Event marks Lincoln statue’s century on campus
For a century, the statue of President Abraham Lincoln has watched over Bascom Hill.
Those 100 years will be marked by a ceremony sponsored by the Wisconsin Abraham Lincoln Bicentennial Commission at noon on Wednesday, Sept. 16.
UW-Madison Chancellor Biddy Martin, the 1st Brigade Band and a number of Lincoln enthusiasts will gather at the iconic statue to mark its centennial and the bicentennial of Lincoln’s birth.

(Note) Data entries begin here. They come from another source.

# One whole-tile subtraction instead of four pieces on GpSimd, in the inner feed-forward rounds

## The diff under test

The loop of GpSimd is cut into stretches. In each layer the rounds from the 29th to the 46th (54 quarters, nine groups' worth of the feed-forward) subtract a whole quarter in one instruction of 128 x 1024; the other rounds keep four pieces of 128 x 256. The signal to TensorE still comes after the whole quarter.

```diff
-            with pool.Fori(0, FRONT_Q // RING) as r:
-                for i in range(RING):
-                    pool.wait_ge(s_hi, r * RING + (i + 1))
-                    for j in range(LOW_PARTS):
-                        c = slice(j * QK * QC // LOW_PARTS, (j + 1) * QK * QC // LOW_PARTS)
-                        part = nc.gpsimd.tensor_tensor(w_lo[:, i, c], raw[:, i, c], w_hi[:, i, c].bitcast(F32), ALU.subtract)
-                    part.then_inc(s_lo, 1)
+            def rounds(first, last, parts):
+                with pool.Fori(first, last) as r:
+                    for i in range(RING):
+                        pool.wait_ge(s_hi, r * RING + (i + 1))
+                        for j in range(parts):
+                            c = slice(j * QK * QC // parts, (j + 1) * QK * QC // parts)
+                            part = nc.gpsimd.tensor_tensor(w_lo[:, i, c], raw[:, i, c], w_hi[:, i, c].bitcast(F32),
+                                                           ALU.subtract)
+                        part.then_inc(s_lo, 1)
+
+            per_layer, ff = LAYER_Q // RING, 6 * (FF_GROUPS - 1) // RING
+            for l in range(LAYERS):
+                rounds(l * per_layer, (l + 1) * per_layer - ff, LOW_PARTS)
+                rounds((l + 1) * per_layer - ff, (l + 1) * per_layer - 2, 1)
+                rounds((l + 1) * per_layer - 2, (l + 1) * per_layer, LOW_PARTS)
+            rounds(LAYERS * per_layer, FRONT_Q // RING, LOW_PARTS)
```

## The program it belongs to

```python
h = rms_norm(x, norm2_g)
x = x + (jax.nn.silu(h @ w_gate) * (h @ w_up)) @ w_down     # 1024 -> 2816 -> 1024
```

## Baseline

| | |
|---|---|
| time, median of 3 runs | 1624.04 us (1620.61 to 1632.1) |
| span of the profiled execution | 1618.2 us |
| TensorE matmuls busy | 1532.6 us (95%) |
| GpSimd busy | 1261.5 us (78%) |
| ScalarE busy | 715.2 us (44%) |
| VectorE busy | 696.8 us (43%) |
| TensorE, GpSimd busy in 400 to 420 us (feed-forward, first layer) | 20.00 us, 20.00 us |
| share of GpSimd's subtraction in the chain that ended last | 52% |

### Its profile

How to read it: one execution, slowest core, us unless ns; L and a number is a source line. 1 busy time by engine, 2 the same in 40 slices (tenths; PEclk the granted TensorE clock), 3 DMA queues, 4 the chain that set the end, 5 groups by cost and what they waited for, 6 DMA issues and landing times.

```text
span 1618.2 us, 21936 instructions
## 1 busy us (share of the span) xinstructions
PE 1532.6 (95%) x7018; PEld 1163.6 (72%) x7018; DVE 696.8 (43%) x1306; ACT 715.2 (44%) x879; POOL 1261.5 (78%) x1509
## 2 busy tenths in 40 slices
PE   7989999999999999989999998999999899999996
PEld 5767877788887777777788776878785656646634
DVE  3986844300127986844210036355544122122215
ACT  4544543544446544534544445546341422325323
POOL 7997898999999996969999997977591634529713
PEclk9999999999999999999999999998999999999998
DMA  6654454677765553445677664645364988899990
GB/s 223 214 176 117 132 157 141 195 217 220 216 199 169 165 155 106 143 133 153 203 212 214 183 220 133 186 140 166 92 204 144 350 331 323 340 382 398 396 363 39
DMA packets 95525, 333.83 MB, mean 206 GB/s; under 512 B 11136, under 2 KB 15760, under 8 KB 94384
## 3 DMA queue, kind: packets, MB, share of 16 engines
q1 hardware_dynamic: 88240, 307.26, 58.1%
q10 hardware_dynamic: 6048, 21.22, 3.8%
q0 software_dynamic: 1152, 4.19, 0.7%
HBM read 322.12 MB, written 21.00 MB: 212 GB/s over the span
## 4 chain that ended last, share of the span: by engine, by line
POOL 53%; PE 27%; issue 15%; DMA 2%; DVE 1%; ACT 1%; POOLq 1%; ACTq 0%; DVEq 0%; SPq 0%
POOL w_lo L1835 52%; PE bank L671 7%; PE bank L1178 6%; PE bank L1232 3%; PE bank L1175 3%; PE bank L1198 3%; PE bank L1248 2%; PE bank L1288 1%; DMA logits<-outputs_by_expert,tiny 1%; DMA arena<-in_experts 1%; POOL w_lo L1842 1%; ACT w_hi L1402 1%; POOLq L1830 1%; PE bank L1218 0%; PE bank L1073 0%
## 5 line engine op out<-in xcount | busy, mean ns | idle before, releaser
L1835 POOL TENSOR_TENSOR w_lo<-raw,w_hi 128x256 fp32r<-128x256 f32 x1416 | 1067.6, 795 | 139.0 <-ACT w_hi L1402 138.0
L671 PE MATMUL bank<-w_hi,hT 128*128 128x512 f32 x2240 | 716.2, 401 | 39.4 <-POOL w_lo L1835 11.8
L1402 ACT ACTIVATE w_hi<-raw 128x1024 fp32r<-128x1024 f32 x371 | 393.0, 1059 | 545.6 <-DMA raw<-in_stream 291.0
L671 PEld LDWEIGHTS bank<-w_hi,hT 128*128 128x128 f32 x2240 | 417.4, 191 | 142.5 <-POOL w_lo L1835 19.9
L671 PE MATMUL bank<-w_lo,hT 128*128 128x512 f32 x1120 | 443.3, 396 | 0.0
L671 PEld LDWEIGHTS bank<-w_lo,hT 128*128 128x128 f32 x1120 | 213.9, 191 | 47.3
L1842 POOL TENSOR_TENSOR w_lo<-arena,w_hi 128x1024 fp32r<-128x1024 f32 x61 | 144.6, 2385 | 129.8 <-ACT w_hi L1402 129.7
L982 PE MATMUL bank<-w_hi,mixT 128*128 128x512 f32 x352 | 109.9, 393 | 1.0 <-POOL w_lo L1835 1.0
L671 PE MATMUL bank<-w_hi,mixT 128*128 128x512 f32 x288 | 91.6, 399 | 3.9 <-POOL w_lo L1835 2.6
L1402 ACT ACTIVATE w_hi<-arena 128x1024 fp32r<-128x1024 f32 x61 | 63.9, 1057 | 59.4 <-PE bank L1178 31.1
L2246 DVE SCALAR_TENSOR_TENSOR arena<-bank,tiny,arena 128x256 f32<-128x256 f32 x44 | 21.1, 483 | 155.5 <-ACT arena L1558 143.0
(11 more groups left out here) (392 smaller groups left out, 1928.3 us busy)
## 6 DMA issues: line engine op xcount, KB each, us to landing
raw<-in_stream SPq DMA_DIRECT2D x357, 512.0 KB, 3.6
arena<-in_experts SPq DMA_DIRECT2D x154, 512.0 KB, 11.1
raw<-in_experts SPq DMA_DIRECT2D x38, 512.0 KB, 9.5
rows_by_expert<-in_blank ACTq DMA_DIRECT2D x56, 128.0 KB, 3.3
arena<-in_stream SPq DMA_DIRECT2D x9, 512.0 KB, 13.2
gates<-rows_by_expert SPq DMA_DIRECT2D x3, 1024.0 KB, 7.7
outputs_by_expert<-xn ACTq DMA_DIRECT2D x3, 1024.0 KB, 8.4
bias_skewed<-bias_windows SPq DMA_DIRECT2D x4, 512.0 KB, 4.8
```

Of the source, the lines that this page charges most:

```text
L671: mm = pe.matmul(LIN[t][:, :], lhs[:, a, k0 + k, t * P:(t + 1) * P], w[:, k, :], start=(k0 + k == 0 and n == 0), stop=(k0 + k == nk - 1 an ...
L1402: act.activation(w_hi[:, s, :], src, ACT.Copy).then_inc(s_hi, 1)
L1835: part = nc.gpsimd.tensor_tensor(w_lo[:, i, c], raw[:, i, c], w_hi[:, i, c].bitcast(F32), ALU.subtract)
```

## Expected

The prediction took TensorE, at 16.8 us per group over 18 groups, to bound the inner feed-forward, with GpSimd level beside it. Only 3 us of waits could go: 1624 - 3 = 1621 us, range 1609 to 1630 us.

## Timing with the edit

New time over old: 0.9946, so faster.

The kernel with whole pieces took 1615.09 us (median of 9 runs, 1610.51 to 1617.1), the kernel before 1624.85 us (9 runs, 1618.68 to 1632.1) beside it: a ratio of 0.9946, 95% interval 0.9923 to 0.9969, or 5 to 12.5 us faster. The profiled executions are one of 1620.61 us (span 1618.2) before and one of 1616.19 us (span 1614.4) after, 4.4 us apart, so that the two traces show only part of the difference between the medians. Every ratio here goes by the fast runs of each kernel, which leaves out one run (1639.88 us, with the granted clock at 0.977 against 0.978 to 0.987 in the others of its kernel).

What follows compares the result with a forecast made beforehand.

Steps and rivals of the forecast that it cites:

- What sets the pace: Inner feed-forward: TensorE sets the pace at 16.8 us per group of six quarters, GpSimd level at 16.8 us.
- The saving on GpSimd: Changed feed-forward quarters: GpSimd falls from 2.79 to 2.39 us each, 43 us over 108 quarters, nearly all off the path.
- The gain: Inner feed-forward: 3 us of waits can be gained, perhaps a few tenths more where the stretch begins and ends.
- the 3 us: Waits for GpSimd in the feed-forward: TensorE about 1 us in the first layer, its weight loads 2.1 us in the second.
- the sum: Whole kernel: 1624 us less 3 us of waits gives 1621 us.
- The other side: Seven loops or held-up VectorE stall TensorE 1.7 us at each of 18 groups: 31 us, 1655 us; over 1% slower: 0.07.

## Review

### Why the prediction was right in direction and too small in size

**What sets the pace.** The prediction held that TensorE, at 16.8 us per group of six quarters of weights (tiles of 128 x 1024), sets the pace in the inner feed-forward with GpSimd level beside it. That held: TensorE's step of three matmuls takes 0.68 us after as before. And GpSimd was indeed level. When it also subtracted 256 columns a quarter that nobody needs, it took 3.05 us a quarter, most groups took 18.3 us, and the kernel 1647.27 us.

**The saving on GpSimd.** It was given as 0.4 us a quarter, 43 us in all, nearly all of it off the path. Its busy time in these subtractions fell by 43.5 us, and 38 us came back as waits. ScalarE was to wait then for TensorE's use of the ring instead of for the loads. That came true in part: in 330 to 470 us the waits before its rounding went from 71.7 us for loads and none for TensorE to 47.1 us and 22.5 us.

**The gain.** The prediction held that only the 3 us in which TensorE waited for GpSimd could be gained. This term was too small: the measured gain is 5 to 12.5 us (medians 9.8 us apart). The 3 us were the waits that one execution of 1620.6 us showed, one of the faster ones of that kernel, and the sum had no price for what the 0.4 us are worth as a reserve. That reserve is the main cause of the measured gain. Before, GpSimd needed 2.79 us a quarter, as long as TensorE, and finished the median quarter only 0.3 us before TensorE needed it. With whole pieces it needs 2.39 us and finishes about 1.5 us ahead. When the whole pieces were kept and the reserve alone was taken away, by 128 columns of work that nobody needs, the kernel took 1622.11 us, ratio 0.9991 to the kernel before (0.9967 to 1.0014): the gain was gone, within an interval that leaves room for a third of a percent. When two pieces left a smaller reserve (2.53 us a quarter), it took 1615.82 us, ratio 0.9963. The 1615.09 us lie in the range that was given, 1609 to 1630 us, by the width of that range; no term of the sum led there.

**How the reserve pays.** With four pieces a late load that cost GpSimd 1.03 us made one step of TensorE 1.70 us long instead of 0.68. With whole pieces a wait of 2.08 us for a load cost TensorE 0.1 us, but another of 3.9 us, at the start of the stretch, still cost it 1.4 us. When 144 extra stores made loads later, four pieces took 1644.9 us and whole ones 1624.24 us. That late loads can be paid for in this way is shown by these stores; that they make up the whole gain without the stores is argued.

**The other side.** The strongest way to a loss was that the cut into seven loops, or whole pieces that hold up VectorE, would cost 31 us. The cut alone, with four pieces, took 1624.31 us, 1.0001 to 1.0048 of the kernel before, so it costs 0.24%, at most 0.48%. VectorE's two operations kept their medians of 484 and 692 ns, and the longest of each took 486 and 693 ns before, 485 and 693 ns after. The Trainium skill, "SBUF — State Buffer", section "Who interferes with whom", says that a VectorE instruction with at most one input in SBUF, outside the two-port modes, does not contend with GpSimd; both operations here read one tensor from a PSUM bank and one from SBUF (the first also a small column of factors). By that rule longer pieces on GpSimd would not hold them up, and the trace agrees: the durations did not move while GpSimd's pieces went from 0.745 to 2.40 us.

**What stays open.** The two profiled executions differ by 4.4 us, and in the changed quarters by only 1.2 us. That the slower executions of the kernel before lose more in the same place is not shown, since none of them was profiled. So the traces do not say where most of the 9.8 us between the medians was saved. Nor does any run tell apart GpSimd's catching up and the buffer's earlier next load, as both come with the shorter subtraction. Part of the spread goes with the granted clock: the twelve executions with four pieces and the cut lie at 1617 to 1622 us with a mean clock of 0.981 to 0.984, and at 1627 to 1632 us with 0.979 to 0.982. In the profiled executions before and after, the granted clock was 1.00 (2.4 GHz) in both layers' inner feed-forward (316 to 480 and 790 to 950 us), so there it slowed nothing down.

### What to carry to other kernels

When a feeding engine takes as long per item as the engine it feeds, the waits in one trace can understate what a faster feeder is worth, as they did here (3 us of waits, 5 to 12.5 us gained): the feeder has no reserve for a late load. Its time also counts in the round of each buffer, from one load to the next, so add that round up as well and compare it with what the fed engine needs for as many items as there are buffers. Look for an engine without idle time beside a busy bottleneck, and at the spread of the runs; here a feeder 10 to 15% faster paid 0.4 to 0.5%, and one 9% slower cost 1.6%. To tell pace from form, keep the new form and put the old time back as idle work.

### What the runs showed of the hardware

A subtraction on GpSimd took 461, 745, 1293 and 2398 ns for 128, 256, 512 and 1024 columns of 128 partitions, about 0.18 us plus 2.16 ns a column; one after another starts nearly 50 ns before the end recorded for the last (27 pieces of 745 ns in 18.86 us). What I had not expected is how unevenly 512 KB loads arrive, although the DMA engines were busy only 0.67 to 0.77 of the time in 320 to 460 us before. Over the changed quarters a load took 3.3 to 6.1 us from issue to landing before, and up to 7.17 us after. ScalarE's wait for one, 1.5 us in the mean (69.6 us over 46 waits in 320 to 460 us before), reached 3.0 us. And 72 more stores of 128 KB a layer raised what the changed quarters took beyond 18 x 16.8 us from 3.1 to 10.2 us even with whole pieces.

“It’s a unique opportunity to learn something significant about President Lincoln, about his relationship to the University of Wisconsin–Madison and about the role that he played in a variety of ways in the development of the campus,” says Jim Hoyt, an emeritus journalism professor and a member of the Wisconsin Lincoln Bicentennial Commission and 1st Brigade Band.
John Skilton, chair of the state’s bicentennial commission, and Hoyt will speak during the program, which will also include Ron Knaus of the Sons of Union Civil War Veterans, the group that donated the Gettysburg Address plaque beside the entrance to Bascom Hall in 1937.
The 1st Brigade Band, a recreation of an actual Wisconsin Civil War band, will perform 15 minutes before the event and immediately after.
Lincoln signed the Morrill Land Grant College Act in 1862, legislation inspired by a broad educational reform movement in America that allowed designated universities to expand their curriculum beyond traditional scientific and classical studies.
The university’s College of Agricultural and Life Sciences, College of Engineering, Cooperative Extension Service and the Reserve Officer Training Corps (ROTC) programs can trace their origins to the Morrill Act of 1862 and subsequent additions to this legislation.
The act provided each state with the means to sell federal land to generate an endowment to create programs that would teach practical skills in agriculture and engineering, which was then referred to as mechanic arts.
The act also called for the teaching of “military tactics,” in response to the need for an expanded officer corps at the beginning of the Civil War.
It wasn’t until 1866 that Wisconsin officially declared UW–Madison as its recipient of the land grant. The university purchased an additional 195 acres of land to the west of Bascom Hill to establish the University Experimental Farm at less than $28,000.
Soon after, apple orchards and vineyards were established on Observatory Hill and the first professor of agriculture and chemistry was hired. Later, research on the farm improved varieties of wheat, oats, barley and corn.
“If another college or university in Wisconsin had been designated as the land-grant institute, Madison would look very different today,” says Daniel Einstein, program manager with Facilities, Planning and Management.
The Lincoln statue is a duplicate of the statue located in Lincoln’s native town of Hodgenville, Ky.
UW-Madison alumnus Richard Lloyd Jones worked with the sculptor, Adolph. A. Weinman, to cast an exact copy of the original statue for the university campus.
The Lincoln statue was first unveiled in 1909, a century after Lincoln’s birth. Ten years later, the statue was re-located from its original position between North and South halls to its current site in front of Bascom Hall.
To mark the anniversary, Milwaukee art conservator Cricket Harbeck power washed and waxed the statue to get rid of surface deposits from air pollutants, grit and bird droppings.
Harbeck also cleaned and preserved the Gettysburg Address plaque and the sifting-and-winnowing plaque that flank the main entrance to Bascom Hall. Hoyt and Skilton funded the cleaning.
This was Lincoln’s first detailed sprucing up in a decade.
“He looks 100 percent better,” Hoyt says. “It was a project well worth doing.”